Azure VM Backup: beware of Windows Server 2008 R2

Since March 2015 we have the possibility to backup and restore entire VMs running in Azure. If you were not aware of this before, have a look at the documentation here: https://azure.microsoft.com/en-us/documentation/services/backup/. Using the Backup Vault you can automatically backup full VMs on a flexible schedule. For Active Directory, you could set this to daily, with a retention time of 60 days.

Assuming that you know all this already, there is still a small gotcha that you should be aware of when these VMs are Domain Controllers. Azure IaaS is a sort of fancy hypervisor, and has potentially some of the same problems as regular hypervisors. For Active Directory, the most relevant one is USN Rollback. The one-line summary of this problem would be (apologies to any expert out there): when you restore a DC without telling it has been restored, it will mess up the AD replication administration in a big and unrecoverable way.
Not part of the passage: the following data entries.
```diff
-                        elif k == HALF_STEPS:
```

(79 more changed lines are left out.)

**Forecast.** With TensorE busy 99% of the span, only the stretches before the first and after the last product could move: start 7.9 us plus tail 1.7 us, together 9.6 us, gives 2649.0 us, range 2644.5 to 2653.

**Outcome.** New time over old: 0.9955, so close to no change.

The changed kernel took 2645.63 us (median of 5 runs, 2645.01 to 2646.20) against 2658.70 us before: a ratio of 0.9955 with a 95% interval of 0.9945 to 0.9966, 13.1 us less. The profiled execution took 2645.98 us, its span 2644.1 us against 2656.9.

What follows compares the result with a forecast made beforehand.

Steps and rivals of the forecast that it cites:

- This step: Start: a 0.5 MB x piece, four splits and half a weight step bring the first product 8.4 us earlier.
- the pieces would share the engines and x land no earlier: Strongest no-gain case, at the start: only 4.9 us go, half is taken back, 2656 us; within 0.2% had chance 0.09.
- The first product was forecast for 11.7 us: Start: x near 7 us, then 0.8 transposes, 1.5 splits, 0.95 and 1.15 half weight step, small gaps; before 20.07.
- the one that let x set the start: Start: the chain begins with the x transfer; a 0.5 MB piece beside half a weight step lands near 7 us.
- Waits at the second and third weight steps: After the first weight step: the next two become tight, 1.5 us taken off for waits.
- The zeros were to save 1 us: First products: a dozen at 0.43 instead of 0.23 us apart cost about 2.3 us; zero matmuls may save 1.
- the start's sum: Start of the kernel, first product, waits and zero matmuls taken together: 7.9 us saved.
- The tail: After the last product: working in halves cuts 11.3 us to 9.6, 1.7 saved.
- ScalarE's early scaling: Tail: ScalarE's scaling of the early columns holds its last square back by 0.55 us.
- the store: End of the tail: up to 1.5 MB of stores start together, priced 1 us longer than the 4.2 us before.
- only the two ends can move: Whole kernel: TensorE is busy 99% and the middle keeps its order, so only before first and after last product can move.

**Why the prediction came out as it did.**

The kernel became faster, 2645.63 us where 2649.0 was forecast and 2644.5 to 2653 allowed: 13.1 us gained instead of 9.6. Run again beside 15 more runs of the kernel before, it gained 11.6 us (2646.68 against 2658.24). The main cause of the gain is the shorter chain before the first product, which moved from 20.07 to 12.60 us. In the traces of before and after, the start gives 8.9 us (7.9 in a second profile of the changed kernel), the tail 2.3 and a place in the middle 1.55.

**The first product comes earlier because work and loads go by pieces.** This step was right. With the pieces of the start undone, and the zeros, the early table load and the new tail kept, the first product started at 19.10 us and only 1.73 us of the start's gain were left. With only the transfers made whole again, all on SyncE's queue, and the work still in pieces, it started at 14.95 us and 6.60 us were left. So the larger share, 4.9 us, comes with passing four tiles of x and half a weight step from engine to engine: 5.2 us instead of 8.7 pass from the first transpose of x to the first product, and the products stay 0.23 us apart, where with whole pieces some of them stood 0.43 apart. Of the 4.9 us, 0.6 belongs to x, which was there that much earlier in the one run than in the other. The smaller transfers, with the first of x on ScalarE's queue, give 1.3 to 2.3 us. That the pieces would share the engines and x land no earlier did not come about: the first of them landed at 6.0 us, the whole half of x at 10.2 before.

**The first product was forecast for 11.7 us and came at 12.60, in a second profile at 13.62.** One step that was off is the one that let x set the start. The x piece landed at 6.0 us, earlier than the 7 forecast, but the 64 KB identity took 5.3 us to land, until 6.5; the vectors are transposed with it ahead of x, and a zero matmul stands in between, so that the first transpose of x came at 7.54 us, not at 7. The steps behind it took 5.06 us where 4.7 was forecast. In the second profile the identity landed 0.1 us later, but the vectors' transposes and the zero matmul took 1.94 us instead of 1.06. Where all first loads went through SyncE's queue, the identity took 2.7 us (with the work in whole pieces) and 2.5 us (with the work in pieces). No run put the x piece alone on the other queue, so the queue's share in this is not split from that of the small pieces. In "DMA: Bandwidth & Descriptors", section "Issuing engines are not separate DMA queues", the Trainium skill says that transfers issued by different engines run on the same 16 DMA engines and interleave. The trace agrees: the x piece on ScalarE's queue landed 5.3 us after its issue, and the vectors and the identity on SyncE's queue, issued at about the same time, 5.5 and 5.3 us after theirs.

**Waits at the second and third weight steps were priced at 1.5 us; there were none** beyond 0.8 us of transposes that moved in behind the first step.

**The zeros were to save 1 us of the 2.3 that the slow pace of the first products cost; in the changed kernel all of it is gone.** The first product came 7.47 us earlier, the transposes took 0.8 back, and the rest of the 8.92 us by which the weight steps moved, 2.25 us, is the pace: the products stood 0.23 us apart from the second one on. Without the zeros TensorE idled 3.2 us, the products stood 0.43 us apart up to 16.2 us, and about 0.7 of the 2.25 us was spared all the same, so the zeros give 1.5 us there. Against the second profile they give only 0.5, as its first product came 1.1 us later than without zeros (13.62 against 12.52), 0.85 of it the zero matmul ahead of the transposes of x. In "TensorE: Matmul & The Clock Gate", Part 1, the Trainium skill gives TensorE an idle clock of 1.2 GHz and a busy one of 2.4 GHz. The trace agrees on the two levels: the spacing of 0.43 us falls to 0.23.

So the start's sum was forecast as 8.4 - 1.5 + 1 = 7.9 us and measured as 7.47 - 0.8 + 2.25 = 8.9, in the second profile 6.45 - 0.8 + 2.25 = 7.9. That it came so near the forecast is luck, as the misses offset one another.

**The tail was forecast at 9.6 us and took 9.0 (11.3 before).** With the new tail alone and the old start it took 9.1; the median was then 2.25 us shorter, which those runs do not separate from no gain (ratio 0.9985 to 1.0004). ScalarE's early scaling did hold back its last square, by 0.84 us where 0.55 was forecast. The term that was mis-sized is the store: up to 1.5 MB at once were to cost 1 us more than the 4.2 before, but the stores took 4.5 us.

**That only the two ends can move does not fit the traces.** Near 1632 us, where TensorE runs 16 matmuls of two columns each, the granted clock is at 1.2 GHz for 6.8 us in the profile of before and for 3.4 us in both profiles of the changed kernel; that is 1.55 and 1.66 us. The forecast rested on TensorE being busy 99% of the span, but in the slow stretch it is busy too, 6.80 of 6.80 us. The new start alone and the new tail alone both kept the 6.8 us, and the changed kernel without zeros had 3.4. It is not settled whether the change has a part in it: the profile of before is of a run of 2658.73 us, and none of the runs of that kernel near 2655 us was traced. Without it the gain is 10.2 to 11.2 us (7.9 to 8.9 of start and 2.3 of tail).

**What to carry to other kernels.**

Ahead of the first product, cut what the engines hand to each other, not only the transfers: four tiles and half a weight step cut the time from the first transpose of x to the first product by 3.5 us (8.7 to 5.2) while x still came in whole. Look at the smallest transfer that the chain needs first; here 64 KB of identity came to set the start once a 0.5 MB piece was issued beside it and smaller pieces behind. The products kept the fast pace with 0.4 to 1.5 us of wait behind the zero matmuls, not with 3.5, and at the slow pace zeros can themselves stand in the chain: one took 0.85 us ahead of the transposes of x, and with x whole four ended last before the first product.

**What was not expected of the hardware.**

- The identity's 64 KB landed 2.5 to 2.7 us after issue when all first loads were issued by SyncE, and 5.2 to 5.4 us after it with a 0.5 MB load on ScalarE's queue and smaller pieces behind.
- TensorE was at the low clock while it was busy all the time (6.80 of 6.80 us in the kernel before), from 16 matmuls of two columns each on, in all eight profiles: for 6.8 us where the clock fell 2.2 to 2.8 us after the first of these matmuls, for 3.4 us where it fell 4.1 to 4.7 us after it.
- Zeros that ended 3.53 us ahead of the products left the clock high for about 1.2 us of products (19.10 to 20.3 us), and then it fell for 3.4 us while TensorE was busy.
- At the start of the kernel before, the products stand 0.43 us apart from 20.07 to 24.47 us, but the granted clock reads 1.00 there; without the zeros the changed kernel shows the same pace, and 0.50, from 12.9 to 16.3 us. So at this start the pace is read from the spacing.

So how does a DC know it has been restored so that it can do the right thing? There are two ways:

  1. The backup has been made using a VSS-aware backup method. This is the normal, supported method, and the way it is supposed to go all the time. Azure calls this an application-consistent backup. When a VSS backup is restored, the DC will know.
  2. If VSS is not involved somehow (think disk images, snapshots), VMs have a fail-safe feature called VM-GenerationID. For this to work, we need two things to be true: the OS needs to be Windows Server 2012 or later, and the hypervisor must support it. Most modern hypervisors can do this, including our own Hyper-V, VMware ESX, and of course, Azure. With these two conditions in place, the VM-GenerationID mechanism will tell the DC when it has been restored even without VSS in play.
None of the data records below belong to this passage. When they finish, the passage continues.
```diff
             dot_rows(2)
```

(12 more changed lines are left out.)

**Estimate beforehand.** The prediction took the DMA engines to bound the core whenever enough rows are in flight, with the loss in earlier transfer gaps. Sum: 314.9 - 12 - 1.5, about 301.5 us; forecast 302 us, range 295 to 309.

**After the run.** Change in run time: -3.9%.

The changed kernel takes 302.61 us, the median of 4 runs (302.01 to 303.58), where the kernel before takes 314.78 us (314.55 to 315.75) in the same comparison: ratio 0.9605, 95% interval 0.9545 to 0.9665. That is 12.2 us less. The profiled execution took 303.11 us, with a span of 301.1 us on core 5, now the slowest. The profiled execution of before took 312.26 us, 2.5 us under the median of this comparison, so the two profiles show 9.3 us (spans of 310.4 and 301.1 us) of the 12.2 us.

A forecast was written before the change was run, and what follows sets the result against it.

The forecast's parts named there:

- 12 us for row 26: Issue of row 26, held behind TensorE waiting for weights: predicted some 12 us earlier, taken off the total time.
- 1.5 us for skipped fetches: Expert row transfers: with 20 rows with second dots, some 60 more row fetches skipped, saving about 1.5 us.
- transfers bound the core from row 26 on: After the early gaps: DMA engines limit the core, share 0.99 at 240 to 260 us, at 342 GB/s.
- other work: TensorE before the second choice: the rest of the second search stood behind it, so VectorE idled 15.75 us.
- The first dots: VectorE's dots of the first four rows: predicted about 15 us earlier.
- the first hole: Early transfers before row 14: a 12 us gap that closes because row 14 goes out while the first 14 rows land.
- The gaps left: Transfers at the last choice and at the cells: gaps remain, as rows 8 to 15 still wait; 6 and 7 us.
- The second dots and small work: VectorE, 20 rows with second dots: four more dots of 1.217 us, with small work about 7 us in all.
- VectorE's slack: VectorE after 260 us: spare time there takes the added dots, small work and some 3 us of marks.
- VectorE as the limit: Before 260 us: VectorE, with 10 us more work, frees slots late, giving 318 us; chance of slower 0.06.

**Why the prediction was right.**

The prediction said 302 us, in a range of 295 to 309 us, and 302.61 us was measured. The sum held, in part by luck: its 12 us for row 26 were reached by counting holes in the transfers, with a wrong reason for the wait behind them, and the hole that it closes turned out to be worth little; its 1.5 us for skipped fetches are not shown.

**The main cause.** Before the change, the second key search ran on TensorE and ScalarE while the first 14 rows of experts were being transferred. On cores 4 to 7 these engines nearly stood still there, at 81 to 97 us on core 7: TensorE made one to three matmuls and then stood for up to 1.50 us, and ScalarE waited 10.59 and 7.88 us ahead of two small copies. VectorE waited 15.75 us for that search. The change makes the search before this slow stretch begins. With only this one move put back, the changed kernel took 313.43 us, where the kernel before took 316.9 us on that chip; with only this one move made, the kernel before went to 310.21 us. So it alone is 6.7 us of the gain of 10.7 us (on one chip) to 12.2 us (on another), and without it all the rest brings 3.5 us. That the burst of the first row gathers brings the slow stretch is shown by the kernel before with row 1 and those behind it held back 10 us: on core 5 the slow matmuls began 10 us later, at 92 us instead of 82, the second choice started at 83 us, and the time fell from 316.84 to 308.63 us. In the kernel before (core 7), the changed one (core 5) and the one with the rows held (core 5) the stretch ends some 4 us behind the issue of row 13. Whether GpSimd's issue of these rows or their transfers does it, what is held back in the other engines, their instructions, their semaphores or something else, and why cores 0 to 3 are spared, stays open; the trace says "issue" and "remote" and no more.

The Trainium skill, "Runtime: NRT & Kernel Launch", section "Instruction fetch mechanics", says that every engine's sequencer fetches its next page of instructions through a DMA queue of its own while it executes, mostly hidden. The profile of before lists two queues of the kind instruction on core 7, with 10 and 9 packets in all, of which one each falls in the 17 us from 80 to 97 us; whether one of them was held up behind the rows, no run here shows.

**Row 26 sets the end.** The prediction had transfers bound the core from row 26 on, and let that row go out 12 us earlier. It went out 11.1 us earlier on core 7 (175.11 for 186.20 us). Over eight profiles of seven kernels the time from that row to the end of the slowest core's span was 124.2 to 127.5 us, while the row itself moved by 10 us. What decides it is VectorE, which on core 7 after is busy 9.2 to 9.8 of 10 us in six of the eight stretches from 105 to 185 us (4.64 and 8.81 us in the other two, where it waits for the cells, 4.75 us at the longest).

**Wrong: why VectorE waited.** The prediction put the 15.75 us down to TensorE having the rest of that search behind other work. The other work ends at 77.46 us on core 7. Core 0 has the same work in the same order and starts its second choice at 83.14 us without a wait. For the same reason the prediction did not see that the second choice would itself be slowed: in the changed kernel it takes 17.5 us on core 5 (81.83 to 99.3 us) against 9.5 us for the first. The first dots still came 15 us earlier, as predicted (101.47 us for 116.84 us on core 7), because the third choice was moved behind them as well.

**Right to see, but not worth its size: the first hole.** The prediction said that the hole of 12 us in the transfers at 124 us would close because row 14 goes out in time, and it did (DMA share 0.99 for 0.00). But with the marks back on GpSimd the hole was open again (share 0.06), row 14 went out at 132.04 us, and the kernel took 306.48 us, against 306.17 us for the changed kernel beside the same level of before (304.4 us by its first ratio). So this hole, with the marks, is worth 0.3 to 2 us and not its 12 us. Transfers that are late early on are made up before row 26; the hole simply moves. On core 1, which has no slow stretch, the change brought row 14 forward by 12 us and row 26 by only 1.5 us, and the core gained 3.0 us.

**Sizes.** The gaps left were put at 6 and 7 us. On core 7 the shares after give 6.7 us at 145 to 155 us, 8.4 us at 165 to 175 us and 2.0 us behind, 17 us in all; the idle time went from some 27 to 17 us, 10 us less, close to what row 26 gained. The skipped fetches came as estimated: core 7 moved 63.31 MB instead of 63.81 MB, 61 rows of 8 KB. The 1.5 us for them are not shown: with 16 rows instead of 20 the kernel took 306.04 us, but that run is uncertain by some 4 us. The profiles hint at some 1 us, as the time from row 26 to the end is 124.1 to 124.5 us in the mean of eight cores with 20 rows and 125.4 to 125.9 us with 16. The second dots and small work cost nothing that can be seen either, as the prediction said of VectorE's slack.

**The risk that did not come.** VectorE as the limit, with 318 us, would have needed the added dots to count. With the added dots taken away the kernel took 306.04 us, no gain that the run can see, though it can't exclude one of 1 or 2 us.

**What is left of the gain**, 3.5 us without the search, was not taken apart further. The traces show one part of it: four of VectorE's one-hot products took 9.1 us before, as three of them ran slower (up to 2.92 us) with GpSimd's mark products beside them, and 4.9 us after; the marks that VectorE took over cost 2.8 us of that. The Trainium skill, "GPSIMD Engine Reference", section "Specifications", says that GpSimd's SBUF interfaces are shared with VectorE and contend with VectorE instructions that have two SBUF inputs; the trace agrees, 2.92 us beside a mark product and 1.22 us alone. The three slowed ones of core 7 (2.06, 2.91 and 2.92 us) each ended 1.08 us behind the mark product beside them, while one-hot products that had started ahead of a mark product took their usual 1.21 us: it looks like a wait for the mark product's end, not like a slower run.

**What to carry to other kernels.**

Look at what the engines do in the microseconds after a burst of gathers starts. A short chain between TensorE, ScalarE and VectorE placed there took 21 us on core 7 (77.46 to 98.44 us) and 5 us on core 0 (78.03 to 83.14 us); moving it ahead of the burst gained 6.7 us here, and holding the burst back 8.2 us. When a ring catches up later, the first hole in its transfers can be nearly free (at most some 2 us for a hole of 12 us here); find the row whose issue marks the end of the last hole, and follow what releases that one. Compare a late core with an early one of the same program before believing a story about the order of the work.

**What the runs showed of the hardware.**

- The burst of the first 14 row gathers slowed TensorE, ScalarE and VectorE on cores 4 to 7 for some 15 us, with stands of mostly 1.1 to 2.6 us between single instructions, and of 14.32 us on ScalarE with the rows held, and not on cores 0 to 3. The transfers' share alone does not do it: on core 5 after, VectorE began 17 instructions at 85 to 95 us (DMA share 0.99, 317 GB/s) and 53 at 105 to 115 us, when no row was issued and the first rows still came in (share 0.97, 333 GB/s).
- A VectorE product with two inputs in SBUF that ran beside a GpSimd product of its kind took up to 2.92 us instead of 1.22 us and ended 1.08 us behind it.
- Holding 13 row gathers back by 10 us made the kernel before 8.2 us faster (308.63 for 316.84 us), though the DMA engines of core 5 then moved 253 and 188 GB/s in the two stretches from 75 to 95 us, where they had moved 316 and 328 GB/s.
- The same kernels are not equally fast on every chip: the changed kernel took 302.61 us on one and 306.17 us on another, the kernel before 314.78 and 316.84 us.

Now, Windows Server 2008 R2 is not aware of VM-GenerationID, and keeping that in mind let's have a look at Azure VM Backup using the Backup Vault. The backup event itself is orchestrated using the Azure VM Agent in cooperation with the Azure fabric. It will trigger a VSS snapshot in the VM when the backup begins, and when finished this snapshot is saved to the Backup Vault. This is the normal mode of operation, and all is well.
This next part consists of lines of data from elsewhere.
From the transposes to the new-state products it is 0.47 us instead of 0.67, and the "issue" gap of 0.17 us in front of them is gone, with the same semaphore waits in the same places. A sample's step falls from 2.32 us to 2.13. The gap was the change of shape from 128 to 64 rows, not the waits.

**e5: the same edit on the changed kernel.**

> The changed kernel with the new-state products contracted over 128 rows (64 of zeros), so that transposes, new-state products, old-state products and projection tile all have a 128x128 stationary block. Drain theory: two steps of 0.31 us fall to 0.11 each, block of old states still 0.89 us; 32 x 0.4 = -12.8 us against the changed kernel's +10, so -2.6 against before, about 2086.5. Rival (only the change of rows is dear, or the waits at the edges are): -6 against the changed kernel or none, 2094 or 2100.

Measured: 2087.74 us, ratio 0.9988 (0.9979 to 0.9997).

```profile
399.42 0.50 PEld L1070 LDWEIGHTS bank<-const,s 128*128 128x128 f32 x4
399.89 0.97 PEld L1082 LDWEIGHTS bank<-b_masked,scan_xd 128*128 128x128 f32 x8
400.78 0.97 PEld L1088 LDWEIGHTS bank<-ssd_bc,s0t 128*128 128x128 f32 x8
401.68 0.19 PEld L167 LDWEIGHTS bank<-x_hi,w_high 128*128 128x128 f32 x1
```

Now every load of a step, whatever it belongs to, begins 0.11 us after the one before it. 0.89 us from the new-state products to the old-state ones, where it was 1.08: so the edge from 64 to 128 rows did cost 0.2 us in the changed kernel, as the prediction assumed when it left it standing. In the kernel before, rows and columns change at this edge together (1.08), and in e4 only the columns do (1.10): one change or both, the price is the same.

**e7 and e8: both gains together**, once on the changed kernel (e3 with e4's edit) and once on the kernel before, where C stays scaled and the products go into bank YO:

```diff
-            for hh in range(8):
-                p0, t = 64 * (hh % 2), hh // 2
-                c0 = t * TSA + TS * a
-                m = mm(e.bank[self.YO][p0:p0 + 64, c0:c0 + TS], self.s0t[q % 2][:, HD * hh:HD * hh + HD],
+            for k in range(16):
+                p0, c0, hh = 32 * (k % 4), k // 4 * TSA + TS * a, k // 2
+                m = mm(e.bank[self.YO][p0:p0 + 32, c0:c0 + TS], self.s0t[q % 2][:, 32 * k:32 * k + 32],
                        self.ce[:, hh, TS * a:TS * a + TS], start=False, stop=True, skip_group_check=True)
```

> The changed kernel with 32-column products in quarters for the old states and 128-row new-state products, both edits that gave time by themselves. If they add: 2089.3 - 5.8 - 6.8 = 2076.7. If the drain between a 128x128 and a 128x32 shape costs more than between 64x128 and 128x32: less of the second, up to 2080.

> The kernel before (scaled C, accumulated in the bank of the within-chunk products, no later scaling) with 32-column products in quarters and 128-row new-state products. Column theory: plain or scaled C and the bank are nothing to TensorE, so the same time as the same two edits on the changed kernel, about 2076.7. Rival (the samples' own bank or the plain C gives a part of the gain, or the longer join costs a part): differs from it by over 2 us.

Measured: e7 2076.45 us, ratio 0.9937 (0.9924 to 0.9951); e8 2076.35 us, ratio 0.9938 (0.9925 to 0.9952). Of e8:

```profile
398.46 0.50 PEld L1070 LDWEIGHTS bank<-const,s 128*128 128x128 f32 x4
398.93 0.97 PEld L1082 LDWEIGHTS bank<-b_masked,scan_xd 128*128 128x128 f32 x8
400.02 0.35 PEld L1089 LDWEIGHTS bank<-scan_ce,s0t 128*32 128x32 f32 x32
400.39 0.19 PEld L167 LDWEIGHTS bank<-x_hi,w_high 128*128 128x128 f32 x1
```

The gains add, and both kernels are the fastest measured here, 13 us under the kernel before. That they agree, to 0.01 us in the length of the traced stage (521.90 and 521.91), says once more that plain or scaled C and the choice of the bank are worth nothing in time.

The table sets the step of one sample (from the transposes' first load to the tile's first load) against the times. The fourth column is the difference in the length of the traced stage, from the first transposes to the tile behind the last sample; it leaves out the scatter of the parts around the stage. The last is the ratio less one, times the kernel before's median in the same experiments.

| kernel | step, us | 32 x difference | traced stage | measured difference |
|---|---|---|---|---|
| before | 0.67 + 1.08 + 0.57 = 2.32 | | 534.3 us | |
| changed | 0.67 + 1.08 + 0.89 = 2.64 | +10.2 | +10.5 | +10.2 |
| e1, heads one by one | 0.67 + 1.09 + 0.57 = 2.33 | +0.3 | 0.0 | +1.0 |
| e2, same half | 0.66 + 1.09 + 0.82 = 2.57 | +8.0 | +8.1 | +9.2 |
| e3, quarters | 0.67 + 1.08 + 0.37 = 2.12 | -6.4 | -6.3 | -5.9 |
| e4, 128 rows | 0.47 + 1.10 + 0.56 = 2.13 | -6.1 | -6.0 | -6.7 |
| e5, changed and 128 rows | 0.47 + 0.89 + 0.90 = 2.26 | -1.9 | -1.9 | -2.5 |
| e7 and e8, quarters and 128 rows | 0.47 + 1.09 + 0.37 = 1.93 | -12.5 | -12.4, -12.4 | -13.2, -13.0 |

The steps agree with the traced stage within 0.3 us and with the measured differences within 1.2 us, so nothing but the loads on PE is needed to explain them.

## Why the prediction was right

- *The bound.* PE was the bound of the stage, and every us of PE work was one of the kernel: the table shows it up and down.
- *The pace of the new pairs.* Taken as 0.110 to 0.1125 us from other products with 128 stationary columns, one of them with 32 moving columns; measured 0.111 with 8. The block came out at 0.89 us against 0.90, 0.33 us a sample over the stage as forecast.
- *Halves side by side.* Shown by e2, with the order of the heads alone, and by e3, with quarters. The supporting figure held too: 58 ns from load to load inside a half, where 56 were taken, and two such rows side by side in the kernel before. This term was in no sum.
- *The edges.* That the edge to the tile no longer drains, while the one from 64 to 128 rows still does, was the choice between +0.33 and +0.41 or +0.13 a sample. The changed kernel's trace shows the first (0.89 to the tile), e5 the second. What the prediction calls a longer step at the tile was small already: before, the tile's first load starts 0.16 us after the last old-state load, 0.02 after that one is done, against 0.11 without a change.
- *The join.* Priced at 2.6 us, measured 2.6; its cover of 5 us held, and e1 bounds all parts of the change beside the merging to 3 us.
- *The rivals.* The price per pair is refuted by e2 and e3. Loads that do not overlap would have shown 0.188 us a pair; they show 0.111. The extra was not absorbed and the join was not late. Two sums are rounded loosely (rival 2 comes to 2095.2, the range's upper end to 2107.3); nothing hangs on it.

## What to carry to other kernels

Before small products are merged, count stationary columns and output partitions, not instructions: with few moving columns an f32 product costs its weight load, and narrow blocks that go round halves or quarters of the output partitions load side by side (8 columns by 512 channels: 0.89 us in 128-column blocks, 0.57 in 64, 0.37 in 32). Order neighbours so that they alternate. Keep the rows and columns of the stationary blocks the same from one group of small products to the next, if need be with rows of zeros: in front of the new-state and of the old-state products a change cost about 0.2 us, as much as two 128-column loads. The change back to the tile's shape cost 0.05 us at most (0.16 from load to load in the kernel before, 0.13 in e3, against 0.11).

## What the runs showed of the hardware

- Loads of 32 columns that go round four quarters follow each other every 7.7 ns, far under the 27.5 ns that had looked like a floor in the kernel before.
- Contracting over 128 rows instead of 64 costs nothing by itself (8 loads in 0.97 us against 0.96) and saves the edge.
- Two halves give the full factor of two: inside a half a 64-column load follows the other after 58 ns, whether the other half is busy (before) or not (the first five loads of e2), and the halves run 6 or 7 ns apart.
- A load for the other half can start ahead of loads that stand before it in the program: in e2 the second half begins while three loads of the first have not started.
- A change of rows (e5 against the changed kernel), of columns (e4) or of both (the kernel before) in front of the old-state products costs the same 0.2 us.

A different thing happens when the VM is not running. When the backup starts, the Azure fabric will notice that the VM is offline. Instead of trying a VSS backup first, it will simply copy the VM data (or to be exact, the difference with the previous backup). This is called a crash-consistent backup.

You spotted the problem, right? When you restore a crash-consistent backup of a 2012 R2 DC, nothing bad happens because the VM-GenerationID mechanism will solve the problem. But with a 2008 R2 DC, the VM will just be recovered and started without any notification to AD. Once the restored box starts talking to other DCs, the USN Rollback happens and the DC is toast. The following table summarizes the findings:

Operating System VM State Backup Type Triggers VSS? AD Restored OK?
2008 R2 Online Online App-Consistent Yes Yes, VSS does it.
2008 R2 Offline Offline Crash-Consistent No NO
2012 R2 Online Online App-Consistent Yes Yes, VSS does it.
2012 R2 Offline Offline Crash-Consistent No Yes, VM-GenerationID does it.

 

Management summary: if you backup Windows 2008 R2 virtual DCs running on Azure, make sure they are online during the backup window, or bad things will  happen during restore.